A long familiar tale of land reform evasion
Since 2000 the farmworkers have petitioned the government to declare the hacienda as covered by the land reform program. With that, it will be up for distribution to farmers and farmworkers. “But the owners, Barbara and Carmen Tolentino, threatened and harassed the sugar workers to force them to retract the first petition for land reform coverage,” Lozande said.
Despite the threats, other farmworkers filed another petition after another. Three times a notice affirming that the land is covered by land reform was issued. First in 2000, then in 2012, and the latest in 2014.
“The police and military claim — that the farmers including those killed were not farmers and not beneficiaries of land reform — is false,” Lozande said. If the land reform program were being implemented, those farmworkers would have been its beneficiaries, he added. Unfortunately, the land owners have “circumvented the land reform program and continued their control of the land,” Lozande said. The latest “circumvention” they did was “donate” the land to 25 beneficiaries, but NFSW attested that they have retained control of the land.

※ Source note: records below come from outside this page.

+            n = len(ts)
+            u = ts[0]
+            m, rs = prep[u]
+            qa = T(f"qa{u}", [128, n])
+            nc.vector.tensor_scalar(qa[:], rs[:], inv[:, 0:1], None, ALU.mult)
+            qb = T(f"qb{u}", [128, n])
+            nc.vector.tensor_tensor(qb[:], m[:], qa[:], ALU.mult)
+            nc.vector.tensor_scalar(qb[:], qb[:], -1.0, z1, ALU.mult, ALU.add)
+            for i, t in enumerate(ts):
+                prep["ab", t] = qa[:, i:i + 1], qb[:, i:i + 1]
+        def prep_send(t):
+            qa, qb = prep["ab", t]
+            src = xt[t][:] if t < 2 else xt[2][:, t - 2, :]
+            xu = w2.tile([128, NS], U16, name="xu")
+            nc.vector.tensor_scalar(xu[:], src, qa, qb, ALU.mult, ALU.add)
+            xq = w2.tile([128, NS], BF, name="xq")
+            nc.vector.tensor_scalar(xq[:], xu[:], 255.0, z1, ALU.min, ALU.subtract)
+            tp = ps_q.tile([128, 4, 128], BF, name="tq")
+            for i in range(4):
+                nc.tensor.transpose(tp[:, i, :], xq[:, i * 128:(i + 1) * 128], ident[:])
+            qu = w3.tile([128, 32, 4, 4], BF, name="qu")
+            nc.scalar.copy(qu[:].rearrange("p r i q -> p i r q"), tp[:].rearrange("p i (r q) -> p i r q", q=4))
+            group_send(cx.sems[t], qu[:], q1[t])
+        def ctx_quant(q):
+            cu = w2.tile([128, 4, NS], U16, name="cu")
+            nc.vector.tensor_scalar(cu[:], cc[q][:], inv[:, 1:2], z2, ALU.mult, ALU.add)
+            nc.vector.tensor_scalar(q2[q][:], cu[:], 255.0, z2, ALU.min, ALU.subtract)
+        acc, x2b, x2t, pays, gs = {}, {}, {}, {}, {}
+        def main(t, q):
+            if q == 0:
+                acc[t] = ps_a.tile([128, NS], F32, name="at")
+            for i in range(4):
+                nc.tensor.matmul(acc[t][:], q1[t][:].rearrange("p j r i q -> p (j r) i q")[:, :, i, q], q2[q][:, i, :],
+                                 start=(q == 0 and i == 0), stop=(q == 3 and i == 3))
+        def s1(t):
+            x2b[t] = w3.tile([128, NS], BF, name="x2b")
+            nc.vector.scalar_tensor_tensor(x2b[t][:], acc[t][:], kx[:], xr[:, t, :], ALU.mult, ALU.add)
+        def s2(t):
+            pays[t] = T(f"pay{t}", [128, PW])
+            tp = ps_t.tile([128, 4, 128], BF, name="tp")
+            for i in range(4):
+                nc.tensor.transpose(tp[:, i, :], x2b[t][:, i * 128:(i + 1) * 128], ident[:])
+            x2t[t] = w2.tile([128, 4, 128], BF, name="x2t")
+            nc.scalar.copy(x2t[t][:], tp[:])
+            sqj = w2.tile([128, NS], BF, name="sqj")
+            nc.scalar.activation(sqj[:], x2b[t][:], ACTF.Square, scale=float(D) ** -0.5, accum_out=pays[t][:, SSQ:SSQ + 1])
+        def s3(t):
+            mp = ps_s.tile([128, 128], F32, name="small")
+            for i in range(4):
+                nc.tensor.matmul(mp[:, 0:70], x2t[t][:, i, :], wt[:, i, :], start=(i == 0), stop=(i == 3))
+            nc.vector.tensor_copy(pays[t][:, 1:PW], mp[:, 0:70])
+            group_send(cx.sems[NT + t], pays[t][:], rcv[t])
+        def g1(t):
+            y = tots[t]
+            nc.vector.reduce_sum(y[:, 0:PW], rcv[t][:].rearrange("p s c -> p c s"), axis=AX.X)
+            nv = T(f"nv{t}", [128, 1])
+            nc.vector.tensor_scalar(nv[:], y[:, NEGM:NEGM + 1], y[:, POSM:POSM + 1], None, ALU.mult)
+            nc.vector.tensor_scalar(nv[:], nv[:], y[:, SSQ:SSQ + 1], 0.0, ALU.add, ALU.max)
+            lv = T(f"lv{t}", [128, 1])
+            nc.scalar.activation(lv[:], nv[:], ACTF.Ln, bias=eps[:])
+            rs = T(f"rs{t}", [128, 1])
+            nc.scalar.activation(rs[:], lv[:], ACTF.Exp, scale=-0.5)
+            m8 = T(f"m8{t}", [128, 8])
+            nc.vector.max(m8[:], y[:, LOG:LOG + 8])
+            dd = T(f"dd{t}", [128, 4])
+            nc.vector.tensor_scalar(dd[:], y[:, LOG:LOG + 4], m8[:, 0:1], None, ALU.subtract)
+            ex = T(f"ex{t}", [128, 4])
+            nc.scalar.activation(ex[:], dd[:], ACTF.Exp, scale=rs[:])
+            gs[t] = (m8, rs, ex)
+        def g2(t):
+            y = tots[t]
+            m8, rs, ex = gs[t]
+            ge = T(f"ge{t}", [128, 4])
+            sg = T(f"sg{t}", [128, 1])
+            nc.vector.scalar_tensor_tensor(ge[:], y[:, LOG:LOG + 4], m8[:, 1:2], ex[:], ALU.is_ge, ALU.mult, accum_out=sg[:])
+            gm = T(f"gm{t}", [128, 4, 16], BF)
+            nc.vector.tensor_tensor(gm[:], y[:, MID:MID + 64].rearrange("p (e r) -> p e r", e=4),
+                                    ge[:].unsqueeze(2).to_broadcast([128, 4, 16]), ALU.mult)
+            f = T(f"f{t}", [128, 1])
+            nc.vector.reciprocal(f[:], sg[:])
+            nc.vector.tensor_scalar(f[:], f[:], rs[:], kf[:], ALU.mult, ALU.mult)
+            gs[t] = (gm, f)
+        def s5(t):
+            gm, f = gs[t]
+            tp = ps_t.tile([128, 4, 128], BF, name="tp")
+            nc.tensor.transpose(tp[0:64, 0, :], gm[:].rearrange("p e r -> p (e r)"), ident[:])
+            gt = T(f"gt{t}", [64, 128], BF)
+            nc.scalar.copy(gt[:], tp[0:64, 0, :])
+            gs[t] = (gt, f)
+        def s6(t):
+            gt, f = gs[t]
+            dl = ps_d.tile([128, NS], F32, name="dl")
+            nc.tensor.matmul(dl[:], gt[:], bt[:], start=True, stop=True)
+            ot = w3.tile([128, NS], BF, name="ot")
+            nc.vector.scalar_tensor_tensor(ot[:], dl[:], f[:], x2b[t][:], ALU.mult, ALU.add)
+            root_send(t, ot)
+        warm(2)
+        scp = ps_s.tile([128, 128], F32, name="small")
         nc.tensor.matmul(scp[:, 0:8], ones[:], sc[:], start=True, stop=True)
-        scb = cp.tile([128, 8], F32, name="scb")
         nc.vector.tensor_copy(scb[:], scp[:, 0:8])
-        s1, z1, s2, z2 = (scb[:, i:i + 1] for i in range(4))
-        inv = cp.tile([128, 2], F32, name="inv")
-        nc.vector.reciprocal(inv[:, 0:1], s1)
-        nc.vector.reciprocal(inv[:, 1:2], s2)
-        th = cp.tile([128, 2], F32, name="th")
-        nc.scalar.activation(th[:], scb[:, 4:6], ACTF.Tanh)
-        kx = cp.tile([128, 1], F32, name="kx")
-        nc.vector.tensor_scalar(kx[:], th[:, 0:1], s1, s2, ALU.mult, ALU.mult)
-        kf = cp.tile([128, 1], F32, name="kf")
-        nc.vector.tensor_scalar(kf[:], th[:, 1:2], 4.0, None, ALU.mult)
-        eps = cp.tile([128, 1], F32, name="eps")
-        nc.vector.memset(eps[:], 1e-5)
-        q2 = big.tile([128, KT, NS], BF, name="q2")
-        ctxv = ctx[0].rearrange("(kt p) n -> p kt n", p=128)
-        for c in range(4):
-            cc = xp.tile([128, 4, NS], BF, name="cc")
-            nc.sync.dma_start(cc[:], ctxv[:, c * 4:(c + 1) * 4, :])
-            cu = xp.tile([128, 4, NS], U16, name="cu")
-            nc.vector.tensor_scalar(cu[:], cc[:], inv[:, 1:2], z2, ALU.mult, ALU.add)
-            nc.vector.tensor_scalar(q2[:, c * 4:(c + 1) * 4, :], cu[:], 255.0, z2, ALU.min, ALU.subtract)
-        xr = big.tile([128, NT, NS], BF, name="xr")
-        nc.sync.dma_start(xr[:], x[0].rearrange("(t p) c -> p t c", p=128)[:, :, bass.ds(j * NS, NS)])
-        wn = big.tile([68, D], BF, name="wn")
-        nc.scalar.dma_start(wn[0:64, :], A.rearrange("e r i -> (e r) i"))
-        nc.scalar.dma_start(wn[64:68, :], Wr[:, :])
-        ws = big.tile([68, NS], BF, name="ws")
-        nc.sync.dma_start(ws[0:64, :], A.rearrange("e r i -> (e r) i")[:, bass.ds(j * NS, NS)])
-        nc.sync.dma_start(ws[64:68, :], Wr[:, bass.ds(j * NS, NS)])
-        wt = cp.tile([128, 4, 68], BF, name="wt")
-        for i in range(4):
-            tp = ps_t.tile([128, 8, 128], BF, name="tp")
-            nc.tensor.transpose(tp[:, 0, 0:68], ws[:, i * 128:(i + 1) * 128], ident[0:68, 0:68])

Because of the police and military’s “series of lies” about the farmers and their hunger-coping mechanism called bungkalan (tilling the land according to principles of land reform), the Sagay massacre survivors said they no longer trust the “investigation” being conducted by the police. Lozande said the police seem to already have preconceived notions of who to blame in the massacre even before it investigated or finished its investigation.
Follow the trail here of the National Fact-Finding Mission spearheaded by Karapatan and joined by various organizations.
In response to the farmworkers’ request, Commission on Human Rights Chairperson Chito Gascon welcomed them at the CHR. He offered a sanctuary for Sagay massacre survivors particularly the minor rescued from the police by his mother and the members of the National Fact-Finding Mission.
Gascon said they are also conducting their own investigation into the massacre. He said he will work with the findings to be shared by the Karapatan-led National Fact-Finding Mission. He expressed concern over the government’s treatment of child survivors, witnesses, and human rights defenders.